Un gesto de monsieur Sans-délai me indicó que no le había gustado el
recuerdo.
--
Vuelva usted mañana--nos decían en todas partes--, porque hoy no se
ve.
--Ponga usted un memorialito para que le den a usted permiso especial.
Era cosa de ver la cara de mi amigo al oír lo del memorialito:
representábasele en la imaginación el informe, y el empeño, y los seis meses,
y... Contentóse con decir: --
Soy [un] extranjero--. ¡Buena recomendación
entre los amables compatriotas míos!
Aturdíase mi amigo cada vez más, y cada vez nos comprendía menos. Días y
días tardamos en ver [a fuerza de esquelas y de
volver] las pocas
rarezas que tenemos guardadas. Finalmente, después de medio año largo, si es
que puede haber un medio año más largo que otro, se restituyó mi recomendado a
su patria maldiciendo de esta tierra, y dándome la razón que yo ya antes me
tenía, y llevando al extranjero noticias excelentes de [las] nuestras
costumbres [de nuestros batuecos]; diciendo, sobre todo, que en seis meses no
había podido hacer otra cosa sino
volver siempre mañana, y que a la
vuelta de tanto
mañana, eternamente futuro, lo mejor, o más bien lo
único que había podido hacer bueno, había sido marcharse.

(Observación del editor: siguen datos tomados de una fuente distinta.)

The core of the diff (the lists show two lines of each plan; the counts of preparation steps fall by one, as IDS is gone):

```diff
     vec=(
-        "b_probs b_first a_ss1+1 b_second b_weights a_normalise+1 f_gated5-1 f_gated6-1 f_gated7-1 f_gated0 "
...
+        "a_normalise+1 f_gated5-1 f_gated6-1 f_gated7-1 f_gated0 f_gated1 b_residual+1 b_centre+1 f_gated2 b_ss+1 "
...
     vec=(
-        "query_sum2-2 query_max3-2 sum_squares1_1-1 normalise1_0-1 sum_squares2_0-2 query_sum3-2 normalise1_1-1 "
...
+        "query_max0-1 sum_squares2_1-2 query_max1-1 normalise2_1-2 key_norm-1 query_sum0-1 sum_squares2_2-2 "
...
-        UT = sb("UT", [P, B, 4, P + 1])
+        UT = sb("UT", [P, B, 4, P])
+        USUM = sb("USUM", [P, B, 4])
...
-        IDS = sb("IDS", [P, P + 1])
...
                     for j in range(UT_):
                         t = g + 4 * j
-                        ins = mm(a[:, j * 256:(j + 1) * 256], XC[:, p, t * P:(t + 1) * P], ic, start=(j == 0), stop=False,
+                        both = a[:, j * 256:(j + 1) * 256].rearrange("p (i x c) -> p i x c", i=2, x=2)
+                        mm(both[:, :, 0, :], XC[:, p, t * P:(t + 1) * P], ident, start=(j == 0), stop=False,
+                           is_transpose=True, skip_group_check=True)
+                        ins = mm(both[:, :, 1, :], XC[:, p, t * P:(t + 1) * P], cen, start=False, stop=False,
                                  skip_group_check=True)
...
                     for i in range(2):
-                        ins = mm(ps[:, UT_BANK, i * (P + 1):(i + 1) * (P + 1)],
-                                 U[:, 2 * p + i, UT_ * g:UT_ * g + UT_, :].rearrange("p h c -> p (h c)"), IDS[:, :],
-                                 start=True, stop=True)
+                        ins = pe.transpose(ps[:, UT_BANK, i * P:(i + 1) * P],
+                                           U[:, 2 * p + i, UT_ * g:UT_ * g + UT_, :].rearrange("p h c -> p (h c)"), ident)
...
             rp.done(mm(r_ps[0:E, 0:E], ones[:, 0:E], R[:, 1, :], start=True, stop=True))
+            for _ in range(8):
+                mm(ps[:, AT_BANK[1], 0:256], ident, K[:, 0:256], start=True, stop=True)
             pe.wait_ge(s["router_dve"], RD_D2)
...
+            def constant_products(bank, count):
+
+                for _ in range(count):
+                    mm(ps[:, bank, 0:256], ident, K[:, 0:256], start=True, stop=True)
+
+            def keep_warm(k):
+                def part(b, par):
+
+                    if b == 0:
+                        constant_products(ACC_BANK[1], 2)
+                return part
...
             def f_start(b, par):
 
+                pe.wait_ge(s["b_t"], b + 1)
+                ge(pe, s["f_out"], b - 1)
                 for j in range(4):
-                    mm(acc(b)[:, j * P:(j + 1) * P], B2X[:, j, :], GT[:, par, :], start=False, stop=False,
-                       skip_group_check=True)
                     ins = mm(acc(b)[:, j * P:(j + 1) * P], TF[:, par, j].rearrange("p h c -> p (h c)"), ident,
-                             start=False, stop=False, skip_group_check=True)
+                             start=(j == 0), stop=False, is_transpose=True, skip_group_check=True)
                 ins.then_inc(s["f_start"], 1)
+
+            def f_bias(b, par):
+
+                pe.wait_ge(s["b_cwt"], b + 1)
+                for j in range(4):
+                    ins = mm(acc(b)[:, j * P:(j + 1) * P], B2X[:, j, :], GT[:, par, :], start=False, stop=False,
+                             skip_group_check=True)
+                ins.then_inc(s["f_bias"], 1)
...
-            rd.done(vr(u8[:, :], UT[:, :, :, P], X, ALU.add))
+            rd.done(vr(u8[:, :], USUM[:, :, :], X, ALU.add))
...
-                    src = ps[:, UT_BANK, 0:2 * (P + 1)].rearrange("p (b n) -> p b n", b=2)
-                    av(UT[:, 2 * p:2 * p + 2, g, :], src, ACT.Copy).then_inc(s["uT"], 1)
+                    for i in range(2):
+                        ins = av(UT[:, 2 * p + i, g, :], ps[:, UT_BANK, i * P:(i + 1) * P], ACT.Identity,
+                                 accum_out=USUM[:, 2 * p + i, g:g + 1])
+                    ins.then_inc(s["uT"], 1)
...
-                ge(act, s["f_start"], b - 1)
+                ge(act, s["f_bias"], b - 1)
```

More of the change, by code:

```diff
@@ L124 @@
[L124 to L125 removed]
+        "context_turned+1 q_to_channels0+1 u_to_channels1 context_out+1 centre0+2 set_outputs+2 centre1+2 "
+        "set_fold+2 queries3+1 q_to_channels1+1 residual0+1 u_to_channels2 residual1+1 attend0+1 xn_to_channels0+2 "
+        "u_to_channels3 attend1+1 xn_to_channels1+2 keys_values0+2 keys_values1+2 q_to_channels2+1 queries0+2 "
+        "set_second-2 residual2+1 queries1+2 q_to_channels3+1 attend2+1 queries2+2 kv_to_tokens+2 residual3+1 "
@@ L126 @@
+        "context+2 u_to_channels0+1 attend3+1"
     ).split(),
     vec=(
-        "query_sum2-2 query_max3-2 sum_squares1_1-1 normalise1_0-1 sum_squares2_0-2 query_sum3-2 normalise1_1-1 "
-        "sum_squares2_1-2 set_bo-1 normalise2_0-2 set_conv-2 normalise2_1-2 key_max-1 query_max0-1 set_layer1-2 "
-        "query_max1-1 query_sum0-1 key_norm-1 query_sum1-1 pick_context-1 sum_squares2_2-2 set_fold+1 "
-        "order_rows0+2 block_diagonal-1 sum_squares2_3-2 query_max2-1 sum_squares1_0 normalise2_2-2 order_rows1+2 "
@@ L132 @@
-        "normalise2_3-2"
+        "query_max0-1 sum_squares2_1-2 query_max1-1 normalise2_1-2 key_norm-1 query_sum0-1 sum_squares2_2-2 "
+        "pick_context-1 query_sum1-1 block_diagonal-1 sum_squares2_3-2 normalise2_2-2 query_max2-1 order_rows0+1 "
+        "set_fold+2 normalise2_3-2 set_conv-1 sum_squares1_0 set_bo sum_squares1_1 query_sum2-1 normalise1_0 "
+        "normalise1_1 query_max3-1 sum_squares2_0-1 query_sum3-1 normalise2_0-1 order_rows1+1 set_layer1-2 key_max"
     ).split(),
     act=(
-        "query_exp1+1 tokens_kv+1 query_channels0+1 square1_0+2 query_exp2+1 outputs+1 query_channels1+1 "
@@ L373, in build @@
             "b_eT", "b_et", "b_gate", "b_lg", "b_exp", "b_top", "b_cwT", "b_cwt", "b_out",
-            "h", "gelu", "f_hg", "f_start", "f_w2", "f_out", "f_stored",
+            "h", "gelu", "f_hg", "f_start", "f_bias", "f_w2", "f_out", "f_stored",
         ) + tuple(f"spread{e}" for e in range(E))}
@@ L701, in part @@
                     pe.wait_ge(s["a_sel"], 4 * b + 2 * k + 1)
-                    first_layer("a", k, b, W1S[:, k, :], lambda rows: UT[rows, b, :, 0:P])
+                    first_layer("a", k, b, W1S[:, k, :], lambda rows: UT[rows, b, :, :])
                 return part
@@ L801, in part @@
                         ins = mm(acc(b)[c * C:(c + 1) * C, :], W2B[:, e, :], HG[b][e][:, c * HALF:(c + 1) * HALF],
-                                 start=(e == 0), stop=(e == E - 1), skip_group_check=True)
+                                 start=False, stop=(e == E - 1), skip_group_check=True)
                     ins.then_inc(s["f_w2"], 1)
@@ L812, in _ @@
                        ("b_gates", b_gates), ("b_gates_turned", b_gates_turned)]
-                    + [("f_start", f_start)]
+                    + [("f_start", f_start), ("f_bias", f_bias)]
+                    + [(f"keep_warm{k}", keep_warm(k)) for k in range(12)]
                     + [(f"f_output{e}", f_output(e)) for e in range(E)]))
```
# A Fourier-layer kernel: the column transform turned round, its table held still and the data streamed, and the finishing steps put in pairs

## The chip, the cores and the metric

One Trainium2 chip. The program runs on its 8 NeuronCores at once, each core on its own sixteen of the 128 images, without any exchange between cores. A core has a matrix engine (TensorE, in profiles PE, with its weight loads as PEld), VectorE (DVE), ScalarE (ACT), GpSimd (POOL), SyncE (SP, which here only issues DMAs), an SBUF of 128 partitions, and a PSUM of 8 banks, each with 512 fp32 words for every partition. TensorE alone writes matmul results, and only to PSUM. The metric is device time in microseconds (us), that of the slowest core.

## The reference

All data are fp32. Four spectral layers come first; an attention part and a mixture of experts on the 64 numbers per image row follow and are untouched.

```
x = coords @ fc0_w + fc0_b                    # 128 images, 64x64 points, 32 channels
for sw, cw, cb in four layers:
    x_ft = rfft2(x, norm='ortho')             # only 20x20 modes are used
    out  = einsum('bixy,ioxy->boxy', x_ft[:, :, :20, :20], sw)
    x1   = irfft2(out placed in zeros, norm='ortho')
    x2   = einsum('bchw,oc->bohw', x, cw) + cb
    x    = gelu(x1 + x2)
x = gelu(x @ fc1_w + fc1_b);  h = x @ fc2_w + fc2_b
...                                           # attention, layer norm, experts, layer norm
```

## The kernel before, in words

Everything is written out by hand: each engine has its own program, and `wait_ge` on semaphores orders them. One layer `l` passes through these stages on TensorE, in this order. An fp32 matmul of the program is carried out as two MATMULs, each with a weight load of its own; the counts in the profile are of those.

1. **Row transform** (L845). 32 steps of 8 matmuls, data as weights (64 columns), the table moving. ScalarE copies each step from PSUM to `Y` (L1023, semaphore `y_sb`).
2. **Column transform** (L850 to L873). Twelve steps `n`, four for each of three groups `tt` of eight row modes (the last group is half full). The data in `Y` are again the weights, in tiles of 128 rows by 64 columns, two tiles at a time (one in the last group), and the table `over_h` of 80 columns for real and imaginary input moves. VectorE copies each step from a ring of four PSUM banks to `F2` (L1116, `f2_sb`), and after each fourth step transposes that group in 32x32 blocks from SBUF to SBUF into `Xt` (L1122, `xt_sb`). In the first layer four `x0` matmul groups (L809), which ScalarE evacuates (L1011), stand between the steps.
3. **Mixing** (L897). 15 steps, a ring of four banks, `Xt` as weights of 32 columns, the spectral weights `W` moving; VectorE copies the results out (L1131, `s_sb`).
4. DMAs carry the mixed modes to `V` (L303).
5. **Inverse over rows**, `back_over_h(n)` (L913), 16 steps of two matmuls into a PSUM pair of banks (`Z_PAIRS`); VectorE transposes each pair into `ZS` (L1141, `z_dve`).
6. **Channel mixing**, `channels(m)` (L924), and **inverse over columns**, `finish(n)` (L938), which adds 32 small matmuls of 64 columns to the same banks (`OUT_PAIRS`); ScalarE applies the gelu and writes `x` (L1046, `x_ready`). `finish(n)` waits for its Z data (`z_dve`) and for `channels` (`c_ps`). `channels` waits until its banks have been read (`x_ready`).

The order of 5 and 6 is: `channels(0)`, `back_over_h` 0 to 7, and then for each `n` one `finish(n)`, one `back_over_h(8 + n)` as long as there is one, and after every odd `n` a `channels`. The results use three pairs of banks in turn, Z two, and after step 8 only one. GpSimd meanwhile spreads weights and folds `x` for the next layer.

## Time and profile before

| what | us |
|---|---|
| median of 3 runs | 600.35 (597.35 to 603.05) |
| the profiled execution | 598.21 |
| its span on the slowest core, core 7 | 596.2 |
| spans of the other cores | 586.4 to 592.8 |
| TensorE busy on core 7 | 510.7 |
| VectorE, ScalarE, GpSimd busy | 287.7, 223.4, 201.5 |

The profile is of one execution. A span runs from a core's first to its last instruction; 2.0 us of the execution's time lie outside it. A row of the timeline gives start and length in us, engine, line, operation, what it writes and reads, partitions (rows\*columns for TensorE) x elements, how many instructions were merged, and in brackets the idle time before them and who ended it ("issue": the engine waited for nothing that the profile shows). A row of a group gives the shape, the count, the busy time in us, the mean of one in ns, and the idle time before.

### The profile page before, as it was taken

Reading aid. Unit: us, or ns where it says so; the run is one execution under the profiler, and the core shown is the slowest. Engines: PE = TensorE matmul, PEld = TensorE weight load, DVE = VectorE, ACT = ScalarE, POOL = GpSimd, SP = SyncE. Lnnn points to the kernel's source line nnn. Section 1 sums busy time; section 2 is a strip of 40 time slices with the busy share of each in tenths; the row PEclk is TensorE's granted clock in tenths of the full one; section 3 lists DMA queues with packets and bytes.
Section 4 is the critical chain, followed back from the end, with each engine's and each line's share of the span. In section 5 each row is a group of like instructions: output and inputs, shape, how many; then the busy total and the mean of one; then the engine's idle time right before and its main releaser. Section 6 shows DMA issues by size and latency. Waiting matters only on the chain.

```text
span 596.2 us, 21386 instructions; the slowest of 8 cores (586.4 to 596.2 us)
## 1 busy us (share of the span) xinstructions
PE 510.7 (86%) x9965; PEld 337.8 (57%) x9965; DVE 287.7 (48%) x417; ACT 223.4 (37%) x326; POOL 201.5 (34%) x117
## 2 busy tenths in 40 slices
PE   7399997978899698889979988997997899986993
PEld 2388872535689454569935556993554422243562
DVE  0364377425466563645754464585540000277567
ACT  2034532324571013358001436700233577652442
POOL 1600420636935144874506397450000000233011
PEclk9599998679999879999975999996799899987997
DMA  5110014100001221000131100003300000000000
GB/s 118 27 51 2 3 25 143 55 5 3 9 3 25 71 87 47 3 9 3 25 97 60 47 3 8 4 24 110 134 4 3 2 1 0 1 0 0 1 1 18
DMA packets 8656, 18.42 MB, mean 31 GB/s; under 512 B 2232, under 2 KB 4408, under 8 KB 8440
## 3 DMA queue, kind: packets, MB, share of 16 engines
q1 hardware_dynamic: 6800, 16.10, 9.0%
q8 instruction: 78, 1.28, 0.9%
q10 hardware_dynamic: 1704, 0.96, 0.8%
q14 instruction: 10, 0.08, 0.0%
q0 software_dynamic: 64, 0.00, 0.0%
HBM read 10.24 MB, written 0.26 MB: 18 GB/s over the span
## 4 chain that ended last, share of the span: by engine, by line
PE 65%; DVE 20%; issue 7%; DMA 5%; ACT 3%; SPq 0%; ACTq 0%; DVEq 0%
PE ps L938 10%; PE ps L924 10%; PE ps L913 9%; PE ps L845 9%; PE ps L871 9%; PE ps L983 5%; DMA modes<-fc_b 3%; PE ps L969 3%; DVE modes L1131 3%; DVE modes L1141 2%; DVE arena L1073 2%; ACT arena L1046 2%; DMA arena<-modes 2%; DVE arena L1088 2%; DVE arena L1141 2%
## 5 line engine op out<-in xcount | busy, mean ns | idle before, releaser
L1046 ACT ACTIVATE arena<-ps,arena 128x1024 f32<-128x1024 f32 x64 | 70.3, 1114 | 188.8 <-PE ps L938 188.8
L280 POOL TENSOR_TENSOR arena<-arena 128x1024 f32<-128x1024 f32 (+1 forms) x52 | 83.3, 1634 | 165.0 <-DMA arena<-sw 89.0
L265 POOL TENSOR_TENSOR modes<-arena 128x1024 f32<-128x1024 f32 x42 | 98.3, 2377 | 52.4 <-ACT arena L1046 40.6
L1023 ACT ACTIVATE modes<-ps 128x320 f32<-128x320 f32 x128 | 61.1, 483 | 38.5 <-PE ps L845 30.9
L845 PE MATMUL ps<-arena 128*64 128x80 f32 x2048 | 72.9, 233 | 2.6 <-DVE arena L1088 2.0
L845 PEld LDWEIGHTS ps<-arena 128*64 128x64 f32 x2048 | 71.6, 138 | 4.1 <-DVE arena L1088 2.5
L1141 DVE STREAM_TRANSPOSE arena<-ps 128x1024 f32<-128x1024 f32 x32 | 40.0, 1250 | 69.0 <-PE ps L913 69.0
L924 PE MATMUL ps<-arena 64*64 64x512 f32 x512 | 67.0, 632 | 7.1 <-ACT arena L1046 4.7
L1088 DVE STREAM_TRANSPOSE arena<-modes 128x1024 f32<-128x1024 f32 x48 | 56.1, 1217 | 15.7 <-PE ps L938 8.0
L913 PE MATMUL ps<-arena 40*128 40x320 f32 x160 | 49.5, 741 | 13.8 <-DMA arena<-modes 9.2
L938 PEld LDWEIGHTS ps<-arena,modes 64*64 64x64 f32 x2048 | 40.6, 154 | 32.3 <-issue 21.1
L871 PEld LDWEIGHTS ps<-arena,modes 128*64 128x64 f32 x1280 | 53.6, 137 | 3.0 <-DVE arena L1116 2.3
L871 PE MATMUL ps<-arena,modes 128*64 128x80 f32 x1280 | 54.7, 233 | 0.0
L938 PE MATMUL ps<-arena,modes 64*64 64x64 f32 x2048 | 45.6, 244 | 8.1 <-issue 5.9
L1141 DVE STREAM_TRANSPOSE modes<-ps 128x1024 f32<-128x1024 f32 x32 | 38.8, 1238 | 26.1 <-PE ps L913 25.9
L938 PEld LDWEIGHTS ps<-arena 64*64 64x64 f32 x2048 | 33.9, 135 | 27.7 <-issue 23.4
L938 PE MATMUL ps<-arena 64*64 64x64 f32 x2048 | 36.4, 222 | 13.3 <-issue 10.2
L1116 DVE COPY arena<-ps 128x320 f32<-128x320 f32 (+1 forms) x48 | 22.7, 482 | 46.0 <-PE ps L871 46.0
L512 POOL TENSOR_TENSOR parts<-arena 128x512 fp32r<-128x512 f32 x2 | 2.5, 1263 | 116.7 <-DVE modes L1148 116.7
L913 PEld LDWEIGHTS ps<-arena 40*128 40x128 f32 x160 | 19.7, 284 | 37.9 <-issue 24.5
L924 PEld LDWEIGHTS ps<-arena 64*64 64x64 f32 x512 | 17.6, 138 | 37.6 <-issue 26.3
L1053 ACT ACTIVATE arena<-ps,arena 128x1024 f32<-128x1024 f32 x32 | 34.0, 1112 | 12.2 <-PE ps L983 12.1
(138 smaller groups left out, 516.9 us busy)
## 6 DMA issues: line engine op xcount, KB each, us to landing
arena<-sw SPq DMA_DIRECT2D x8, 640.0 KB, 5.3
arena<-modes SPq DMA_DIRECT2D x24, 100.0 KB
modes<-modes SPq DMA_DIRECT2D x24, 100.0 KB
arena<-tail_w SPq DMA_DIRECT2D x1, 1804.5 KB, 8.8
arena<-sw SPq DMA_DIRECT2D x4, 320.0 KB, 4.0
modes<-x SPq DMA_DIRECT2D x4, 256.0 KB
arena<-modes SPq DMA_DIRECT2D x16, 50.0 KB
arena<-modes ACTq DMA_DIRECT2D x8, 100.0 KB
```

¿Tendrá razón, perezoso lector (si es que has llegado ya a esto que estoy
escribiendo), tendrá razón el buen monsieur Sans-délai en hablar mal de
nosotros y de nuestra pereza? ¿Será cosa de que vuelva el día de
mañana
con gusto a visitar nuestros hogares? Dejemos esta cuestión para mañana, porque
ya estarás cansado de leer hoy: si mañana u otro día no tienes, como sueles,
pereza de volver a la librería, pereza de sacar tu bolsillo y pereza de abrir
los ojos para hojear [los pocos folletos] que tengo que darte [ya], te contaré
cómo a mí mismo, que todo esto veo y conozco y callo mucho más, me ha sucedido
muchas veces, llevado de esta influencia, hija del clima y
de otras causas,
perder de pereza más de una conquista amorosa; abandonar más de una pretensión
empezada y las esperanzas de más de un empleo, que me hubiera sido acaso, con
más actividad, poco menos que asequible; renunciar, en fin, por pereza de hacer
una visita justa o necesaria, a relaciones sociales que hubieran podido valerme
de mucho en el transcurso de mi vida; te confesaré que no hay negocio que pueda
hacer hoy que no deje para mañana; te referiré que me levanto a las once, y
duermo siesta; que paso haciendo el quinto pie de la mesa de un café, hablando
o roncando, como buen español, las siete y las ocho horas seguidas; te añadiré
que cuando cierran el café, me arrastro lentamente a mi tertulia diaria (porque
de pereza no tengo más que una), y un cigarrito tras otro me alcanzan clavado
en un sitial, y bostezando sin cesar, las doce o la una de la madrugada; que
muchas noches no ceno de pereza, y de pereza no me acuesto; en fin, lector de
mi alma, te declararé que de tantas veces como estuve en esta vida desesperado,
ninguna me ahorqué y siempre fué de pereza. Y concluyo por hoy confesándote que
ha más de tres meses que tengo, como la primera entre mis apuntaciones, el
título de este artículo, que llamé:
Vuelva usted mañana; que todas las
noches y muchas tardes he querido durante ese tiempo escribir algo en él, y
todas las noches apagaba mi luz diciéndome a mí mismo con la más pueril
credulidad en mis propias resoluciones:
¡Eh, mañana le escribiré! Da
gracias a que llegó por fin este
mañana, que no es del todo malo; pero
¡ay de aquel mañana que no ha de llegar jamás!